従業員の資格取得費用等を負担した場合の取り扱い
2022.06.01
競馬の払戻金を一切申告しなかった元会社員に対し大阪地裁が有罪判決
ご存知の方も多いと思いますが、先日、競馬の払戻金を一切申告しなかった元会社員に対し大阪地裁が有罪判決をだしました。
馬券の払い戻しは、国税庁の通達上は「一時所得」の例として挙げており、そこでは、
「当たり馬券の購入代金のみが経費」とされています。
今回のケースでは、元会社員は市販ソフトを改良した予想システムを活用し、土日に開催される全国の中央競馬のほぼ全レースに賭け続けたそうです。
そして約30億1千万円の払い戻しをうける一方、
約28億7千万円を馬券代に投入し、
利益は約1億4千万円だったとのこと。
当たり馬券の購入代金のみだと、約1億3千万円が経費となり、一時所得の金額としては約28億8千万円となり、脱税額は約5億7千万円、というのが検察側の主張でした。

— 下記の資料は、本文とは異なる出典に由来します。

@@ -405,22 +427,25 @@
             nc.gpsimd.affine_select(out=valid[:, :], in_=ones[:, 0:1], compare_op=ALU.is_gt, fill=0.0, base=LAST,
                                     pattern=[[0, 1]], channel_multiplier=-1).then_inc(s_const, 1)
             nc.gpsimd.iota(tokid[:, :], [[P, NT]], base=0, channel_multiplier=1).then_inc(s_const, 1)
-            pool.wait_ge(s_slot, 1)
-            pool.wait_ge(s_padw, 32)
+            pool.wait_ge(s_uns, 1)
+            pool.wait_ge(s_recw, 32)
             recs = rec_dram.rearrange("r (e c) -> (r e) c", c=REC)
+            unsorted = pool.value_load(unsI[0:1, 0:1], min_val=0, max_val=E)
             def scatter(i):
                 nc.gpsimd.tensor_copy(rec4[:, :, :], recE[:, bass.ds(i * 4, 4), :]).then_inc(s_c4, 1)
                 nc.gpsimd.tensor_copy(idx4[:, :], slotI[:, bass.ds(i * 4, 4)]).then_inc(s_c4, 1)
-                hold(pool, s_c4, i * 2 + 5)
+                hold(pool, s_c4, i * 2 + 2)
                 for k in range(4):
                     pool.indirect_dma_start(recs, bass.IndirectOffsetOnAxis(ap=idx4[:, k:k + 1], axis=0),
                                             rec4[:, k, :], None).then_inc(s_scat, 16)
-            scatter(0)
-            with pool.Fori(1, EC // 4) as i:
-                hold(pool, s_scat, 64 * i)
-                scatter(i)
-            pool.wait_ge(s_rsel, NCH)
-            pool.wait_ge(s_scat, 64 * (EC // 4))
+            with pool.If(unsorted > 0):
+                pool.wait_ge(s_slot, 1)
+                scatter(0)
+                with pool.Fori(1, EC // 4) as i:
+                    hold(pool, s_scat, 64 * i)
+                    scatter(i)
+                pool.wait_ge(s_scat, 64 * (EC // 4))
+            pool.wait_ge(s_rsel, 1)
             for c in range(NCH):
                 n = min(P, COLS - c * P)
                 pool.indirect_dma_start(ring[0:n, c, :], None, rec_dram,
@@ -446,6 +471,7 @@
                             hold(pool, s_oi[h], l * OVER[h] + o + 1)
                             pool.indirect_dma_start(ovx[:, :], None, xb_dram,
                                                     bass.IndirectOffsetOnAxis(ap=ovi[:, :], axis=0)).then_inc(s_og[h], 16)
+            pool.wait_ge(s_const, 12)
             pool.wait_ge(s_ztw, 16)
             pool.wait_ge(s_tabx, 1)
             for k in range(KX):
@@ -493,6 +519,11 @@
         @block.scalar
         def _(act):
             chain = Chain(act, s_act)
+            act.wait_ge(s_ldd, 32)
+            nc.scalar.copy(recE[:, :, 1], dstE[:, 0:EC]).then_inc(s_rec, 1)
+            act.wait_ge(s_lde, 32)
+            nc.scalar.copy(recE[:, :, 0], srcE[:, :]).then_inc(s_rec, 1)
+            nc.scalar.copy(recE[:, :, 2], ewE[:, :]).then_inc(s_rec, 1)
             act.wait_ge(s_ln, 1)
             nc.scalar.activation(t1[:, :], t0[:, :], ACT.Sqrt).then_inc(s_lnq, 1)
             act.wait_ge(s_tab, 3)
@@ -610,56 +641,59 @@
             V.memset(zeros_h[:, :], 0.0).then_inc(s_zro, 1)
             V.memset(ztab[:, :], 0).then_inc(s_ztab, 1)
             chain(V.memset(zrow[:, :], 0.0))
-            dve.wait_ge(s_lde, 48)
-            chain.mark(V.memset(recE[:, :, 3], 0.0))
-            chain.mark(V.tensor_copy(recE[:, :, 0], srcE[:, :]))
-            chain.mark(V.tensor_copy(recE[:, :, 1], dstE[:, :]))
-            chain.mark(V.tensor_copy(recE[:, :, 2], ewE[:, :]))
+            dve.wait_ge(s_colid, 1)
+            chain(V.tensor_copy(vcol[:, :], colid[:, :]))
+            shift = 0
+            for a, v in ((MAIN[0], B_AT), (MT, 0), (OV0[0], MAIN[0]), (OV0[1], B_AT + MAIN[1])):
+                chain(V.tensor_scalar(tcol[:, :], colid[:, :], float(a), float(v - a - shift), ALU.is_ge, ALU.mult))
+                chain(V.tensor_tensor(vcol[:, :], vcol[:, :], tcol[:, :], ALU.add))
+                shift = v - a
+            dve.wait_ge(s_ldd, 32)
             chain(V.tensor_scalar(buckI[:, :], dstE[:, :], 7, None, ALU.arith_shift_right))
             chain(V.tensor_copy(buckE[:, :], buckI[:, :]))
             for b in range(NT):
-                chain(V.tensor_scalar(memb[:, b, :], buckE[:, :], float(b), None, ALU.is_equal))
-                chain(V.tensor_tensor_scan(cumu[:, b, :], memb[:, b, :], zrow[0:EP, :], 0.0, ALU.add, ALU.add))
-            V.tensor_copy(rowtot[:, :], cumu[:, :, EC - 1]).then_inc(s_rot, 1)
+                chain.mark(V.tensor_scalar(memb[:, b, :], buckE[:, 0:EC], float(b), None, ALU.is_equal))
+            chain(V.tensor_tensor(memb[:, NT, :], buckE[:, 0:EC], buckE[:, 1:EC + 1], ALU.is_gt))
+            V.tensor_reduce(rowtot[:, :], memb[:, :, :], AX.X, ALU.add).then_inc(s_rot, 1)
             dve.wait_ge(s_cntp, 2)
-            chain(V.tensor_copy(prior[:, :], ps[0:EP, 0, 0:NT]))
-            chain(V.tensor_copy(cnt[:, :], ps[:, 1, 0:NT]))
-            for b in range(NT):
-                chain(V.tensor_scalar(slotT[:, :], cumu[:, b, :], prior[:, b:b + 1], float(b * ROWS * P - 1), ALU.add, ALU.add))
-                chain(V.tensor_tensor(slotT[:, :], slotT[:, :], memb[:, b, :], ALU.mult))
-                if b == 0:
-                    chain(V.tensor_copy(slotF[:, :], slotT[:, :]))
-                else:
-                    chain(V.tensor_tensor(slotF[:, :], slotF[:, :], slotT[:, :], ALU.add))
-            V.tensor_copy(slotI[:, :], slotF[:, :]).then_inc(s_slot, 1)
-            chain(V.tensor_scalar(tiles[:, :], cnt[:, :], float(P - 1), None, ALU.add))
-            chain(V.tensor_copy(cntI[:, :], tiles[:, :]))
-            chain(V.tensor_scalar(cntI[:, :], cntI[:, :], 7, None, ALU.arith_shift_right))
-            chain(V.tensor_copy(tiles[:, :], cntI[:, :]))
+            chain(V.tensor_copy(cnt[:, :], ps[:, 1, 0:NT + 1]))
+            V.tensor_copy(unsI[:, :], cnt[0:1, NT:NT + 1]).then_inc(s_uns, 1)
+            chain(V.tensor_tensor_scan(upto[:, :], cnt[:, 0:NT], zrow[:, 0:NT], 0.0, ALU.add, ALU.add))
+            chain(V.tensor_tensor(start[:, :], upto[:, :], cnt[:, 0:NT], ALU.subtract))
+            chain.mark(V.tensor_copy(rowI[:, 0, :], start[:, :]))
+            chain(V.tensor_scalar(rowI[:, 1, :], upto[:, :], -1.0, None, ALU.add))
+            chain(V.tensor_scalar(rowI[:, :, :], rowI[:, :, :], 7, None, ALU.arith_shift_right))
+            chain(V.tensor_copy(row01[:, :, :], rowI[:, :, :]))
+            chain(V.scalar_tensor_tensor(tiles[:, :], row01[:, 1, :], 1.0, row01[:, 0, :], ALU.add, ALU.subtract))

今回の判決では、以下の2つの点が重要なポイントとなります。
1.「娯楽の域にとどまらず、継続的、網羅的で資産運用の一種と理解できる」
2.「通達は法規範ではなく、具体的事案の内容などを検討したうえで、実質的な所得分類の判断が求められる」
上記2点に基づき、今回の判決では、この所得が「雑所得」に当たると認定しました。
一時所得の経費は「収入を得るために直接要した金額」、
雑所得であれば「直接要した費用」以外にも「所得を生ずべき業務について生じた費用」なども経費として認められます。
だからこそ、「外れ馬券も経費」になるのです。
元会社員が一生かかっても払えない税金を負わされるのは現実的ではないと思われますから、現実に即した判決という点と、「通達は法規範ではない」と明確にした点において
画期的といってもよいと思われます。
ですが、これはあくまで例外で、原則は一時所得です。
また、競馬収入が年間90万円以上あった場合は、収支がマイナスでも確定申告の義務が生じます。
ですから、競馬ファンの皆さんは、外れ馬券が経費として認められたと短絡的に考えると脱税のリスクを負うことになりますので、くれぐれもご注意を!